Une technique de destruction de décision PNL et un éléphant en Thaïlande

En mai 2008, je suis parti en vacances en Thaïlande avec ma chère amie, Nichola. Nous y sommes allés sans plan, sans chambre d’hôtel ni aucun dollar converti en baht. Juste un engagement à passer un moment incroyable et à revenir au Canada avec autant d’expériences uniques que possible. À la fin de notre visite, nous avons atteint cet objectif, et plus encore.

Nos voyages comprenaient la vie nocturne et le shopping à Bangkok, ainsi que les plages spectaculaires de Ko Pha-ngan et Ko Samui. L’excursion qui a le plus changé la vie de Nichola et moi était une randonnée dans la région montagneuse du nord de Chiang Mai. C’était dans ces collines où nous avons chacun rencontré des tribus, descendu une rivière sur un radeau de bambou et fait une promenade dans la jungle à dos d’éléphant.

Faire de la randonnée dans l’arrière-pays à la rencontre des tribus indigènes vivant toujours selon leurs anciennes coutumes, m’a intrigué pendant des années.

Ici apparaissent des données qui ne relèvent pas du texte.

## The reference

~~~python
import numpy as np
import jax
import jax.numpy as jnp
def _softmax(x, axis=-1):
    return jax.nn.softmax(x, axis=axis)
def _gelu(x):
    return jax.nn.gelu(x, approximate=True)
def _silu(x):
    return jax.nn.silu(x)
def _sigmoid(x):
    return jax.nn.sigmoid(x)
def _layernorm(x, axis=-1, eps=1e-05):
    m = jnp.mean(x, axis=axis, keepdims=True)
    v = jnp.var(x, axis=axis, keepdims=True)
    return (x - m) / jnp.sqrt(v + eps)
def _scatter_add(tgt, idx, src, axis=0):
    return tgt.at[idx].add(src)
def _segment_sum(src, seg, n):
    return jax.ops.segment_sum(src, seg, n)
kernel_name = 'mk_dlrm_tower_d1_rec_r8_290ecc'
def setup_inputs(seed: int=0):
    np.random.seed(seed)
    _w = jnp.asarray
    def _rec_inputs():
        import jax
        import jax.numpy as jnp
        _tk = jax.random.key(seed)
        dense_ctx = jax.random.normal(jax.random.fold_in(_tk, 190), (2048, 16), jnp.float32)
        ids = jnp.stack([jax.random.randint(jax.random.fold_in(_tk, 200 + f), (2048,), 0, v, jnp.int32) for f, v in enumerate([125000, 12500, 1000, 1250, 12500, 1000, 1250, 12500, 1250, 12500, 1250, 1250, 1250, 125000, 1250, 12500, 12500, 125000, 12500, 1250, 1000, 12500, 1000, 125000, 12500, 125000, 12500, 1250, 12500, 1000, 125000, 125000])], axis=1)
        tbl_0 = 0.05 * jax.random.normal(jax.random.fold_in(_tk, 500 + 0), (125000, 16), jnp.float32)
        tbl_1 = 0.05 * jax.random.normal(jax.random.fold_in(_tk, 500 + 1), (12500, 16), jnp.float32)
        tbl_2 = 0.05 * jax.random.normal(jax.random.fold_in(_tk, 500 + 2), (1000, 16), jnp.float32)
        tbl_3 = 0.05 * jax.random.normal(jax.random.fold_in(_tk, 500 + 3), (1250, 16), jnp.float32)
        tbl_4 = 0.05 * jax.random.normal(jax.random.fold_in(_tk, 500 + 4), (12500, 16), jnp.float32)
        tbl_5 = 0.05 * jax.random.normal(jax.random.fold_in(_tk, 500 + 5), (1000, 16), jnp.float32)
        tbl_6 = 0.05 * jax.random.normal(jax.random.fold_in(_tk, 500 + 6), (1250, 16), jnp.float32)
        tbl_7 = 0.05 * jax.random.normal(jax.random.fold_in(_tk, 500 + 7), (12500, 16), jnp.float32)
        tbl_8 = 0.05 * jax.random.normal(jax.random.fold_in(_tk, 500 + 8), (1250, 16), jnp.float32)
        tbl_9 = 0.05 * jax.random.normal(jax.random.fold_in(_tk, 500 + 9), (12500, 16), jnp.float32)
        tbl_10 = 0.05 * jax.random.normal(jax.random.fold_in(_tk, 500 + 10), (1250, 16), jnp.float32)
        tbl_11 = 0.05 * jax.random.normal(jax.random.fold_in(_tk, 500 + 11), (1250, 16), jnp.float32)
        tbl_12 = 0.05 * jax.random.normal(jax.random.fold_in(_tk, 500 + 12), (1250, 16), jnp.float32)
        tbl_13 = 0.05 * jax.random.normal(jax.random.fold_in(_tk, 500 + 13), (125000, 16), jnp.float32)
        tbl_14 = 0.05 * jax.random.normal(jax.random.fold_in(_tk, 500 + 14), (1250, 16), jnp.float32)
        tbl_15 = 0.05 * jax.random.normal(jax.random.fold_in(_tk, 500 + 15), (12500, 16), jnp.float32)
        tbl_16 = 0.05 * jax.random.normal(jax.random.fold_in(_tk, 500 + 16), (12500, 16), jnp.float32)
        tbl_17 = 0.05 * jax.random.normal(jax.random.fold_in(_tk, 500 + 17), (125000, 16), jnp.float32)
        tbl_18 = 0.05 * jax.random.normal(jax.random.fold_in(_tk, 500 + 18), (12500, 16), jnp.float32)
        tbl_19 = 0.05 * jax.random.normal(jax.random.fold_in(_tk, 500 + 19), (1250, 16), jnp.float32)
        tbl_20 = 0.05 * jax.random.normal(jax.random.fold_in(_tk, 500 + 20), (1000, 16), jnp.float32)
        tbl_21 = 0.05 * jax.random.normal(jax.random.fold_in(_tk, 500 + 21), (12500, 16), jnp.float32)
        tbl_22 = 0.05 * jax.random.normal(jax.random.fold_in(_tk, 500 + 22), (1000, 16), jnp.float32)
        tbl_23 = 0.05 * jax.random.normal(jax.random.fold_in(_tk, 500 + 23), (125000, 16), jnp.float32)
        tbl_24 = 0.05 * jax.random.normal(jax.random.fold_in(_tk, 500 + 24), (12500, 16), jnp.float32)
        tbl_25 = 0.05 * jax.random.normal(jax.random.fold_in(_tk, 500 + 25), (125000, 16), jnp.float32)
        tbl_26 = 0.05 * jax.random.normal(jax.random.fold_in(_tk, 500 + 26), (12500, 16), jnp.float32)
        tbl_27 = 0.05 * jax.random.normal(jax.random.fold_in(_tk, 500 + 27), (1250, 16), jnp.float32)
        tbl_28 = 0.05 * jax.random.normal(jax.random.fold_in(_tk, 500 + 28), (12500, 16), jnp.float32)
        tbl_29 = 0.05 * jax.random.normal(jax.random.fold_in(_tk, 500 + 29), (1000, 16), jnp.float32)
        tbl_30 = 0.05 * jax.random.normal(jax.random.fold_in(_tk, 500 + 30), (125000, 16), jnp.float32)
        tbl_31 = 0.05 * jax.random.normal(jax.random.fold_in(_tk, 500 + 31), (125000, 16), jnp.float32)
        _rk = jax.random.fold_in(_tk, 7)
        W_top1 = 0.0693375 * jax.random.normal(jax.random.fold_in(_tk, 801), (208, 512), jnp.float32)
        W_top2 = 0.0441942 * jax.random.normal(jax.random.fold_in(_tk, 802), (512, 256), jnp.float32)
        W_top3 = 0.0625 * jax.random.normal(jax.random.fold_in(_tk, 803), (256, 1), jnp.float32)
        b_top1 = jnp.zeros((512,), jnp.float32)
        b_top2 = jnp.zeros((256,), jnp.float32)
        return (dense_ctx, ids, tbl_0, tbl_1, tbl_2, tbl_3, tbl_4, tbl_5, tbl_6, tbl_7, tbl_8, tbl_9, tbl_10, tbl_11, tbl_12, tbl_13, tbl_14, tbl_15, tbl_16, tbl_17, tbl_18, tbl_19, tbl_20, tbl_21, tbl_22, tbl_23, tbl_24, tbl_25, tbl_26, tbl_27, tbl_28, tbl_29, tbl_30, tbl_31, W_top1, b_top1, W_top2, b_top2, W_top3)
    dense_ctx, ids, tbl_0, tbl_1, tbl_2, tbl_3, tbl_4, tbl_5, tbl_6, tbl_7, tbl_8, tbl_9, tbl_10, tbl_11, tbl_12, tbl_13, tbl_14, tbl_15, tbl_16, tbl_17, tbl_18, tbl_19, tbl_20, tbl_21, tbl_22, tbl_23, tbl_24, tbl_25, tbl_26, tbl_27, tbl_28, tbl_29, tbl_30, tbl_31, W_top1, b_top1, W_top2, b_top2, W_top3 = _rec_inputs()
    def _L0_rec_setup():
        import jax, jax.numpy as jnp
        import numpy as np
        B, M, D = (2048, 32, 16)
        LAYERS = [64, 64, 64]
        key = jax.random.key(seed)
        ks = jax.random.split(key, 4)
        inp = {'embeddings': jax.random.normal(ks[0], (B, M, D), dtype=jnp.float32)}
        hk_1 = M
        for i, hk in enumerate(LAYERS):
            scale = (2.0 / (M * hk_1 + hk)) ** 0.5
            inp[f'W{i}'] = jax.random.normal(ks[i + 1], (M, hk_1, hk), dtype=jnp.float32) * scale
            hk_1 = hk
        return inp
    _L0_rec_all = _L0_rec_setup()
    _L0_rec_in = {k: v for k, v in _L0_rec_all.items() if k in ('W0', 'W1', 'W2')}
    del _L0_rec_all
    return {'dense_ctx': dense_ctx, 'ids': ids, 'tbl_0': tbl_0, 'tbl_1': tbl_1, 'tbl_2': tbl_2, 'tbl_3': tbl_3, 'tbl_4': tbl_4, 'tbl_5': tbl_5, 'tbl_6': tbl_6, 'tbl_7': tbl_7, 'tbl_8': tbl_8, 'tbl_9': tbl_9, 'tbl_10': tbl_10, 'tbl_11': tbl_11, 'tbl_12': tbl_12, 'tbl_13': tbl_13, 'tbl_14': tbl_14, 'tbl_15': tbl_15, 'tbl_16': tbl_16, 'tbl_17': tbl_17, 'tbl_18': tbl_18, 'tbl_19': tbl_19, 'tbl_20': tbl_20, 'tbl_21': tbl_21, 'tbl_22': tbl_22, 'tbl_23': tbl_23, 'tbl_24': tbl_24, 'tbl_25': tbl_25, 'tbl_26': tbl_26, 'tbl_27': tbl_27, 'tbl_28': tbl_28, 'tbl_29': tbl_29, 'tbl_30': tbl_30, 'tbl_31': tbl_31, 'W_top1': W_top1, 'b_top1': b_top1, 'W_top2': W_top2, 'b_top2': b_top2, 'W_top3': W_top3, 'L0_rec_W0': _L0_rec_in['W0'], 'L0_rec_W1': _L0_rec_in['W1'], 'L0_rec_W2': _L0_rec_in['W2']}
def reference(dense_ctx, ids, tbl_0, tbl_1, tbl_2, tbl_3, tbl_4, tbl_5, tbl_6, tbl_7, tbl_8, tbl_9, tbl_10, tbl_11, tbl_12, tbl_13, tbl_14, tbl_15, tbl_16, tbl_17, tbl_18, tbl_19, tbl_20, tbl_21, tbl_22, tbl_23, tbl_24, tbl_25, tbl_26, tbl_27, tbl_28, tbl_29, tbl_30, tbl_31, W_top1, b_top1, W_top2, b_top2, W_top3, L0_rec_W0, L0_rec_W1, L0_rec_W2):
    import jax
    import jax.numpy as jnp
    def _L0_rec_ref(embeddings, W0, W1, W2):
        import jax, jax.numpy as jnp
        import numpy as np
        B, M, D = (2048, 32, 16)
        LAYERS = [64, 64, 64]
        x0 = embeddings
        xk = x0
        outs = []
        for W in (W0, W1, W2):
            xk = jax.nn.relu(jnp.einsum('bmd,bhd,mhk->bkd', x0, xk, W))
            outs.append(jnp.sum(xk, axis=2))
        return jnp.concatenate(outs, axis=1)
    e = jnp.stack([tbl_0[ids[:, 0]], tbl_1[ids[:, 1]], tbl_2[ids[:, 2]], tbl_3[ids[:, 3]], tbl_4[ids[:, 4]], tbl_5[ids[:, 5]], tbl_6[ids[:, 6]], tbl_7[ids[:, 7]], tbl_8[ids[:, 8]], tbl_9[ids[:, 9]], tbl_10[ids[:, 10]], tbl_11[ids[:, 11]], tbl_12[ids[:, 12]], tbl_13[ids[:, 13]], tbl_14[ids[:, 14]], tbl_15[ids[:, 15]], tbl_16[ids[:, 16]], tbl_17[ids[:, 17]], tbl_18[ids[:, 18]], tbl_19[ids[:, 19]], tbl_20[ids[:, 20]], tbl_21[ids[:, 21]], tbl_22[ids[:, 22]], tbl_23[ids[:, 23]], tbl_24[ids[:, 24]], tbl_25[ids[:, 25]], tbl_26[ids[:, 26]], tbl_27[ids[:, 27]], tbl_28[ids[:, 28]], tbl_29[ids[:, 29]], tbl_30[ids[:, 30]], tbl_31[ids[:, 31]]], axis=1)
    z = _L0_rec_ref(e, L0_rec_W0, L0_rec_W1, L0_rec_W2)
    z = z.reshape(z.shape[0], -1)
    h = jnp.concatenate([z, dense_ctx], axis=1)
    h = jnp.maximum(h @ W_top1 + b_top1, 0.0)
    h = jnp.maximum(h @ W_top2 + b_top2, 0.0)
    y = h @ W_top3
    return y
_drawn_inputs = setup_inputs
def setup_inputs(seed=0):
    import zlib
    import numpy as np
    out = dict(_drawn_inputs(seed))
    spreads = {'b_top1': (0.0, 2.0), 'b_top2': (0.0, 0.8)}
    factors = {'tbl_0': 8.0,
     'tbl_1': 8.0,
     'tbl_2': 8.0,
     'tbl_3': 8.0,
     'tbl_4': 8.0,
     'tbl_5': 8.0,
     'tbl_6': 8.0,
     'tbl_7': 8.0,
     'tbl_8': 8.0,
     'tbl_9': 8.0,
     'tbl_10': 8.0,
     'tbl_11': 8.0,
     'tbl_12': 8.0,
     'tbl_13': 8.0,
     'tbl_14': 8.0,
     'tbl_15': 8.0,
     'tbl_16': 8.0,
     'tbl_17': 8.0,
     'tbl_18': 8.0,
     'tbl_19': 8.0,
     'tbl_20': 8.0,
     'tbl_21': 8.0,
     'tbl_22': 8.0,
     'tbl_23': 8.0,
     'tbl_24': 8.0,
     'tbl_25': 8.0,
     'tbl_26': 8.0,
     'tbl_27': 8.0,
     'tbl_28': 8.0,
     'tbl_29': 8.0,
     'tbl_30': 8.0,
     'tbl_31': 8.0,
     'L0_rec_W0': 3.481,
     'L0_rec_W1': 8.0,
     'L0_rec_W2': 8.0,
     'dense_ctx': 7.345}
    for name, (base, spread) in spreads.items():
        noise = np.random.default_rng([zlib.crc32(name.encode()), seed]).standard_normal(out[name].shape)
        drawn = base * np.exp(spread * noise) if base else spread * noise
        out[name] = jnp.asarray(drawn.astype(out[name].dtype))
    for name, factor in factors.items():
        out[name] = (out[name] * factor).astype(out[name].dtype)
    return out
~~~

J’étais curieux de voir leur environnement, comment ils communiquaient avec les autres tribus et la sensation générale de ce que c’était que de remonter dans le temps. Cela signifiait une ascension difficile sur un terrain escarpé avec un sac à dos, manger de la nourriture inconnue, boire des liquides inconnus, dormir sur du contreplaqué, être dans la forêt avec des animaux sauvages, tout cela avec mon guide thaïlandais, deux hommes de Paris et deux hommes de Italie qui étaient tous des gentlemen absolus. Deux nuits et trois jours dans la jungle, j’étais dans ma gloire ! Nichola a choisi un groupe qui n’était qu’une nuit dans les bois. Nous avons donc eu des expériences très différentes et uniques à partager les uns avec les autres à notre retour.

L’une de mes réalisations était de savoir comment les familles vivant dans des huttes, cultivant la terre et élevant des animaux vivaient peut-être dans les temps anciens, un élément n’a jamais changé, leur exubérance à apprécier la compagnie des autres et la fierté de leurs familles. Un présupposé de la Programmation Neuro Linguistique (PNL) est que les gens font du mieux qu’ils peuvent avec les ressources dont ils disposent, et ils l’ont été. J’ai vu des communautés partager des ressources, profiter de moments sociaux ensemble et s’épanouir dans le mode de vie dans lequel elles sont nées. J’ai découvert que nous n’étions pas différents, nos cœurs étaient les mêmes. En fin de compte, que nous gagnions notre vie grâce à Internet ou à une ferme, conduisions une voiture, un scooter ou un cheval, résidions dans un manoir industrialisé ou une cabane en bambou, nous mangeons tous, avons besoin d’un abri et avons un besoin instinctif d’amour. et compagnie.

La conversation que j’ai eue avec mon guide, Jip, était encore plus profonde. Il avait une nature si gentille et douce avec son personnage. Ce n’était pas une surprise d’apprendre qu’il est sur un chemin monastique pour devenir moine. Notre première soirée au camp de base, il m’a encouragé à aller au deuxième foyer où il s’est assis avec seulement son énergie mentale. Sentant une envie indéniable, je le rejoignis. Jip m’a félicité d’avoir écouté mon intuition par la rapidité avec laquelle j’ai répondu à son invitation.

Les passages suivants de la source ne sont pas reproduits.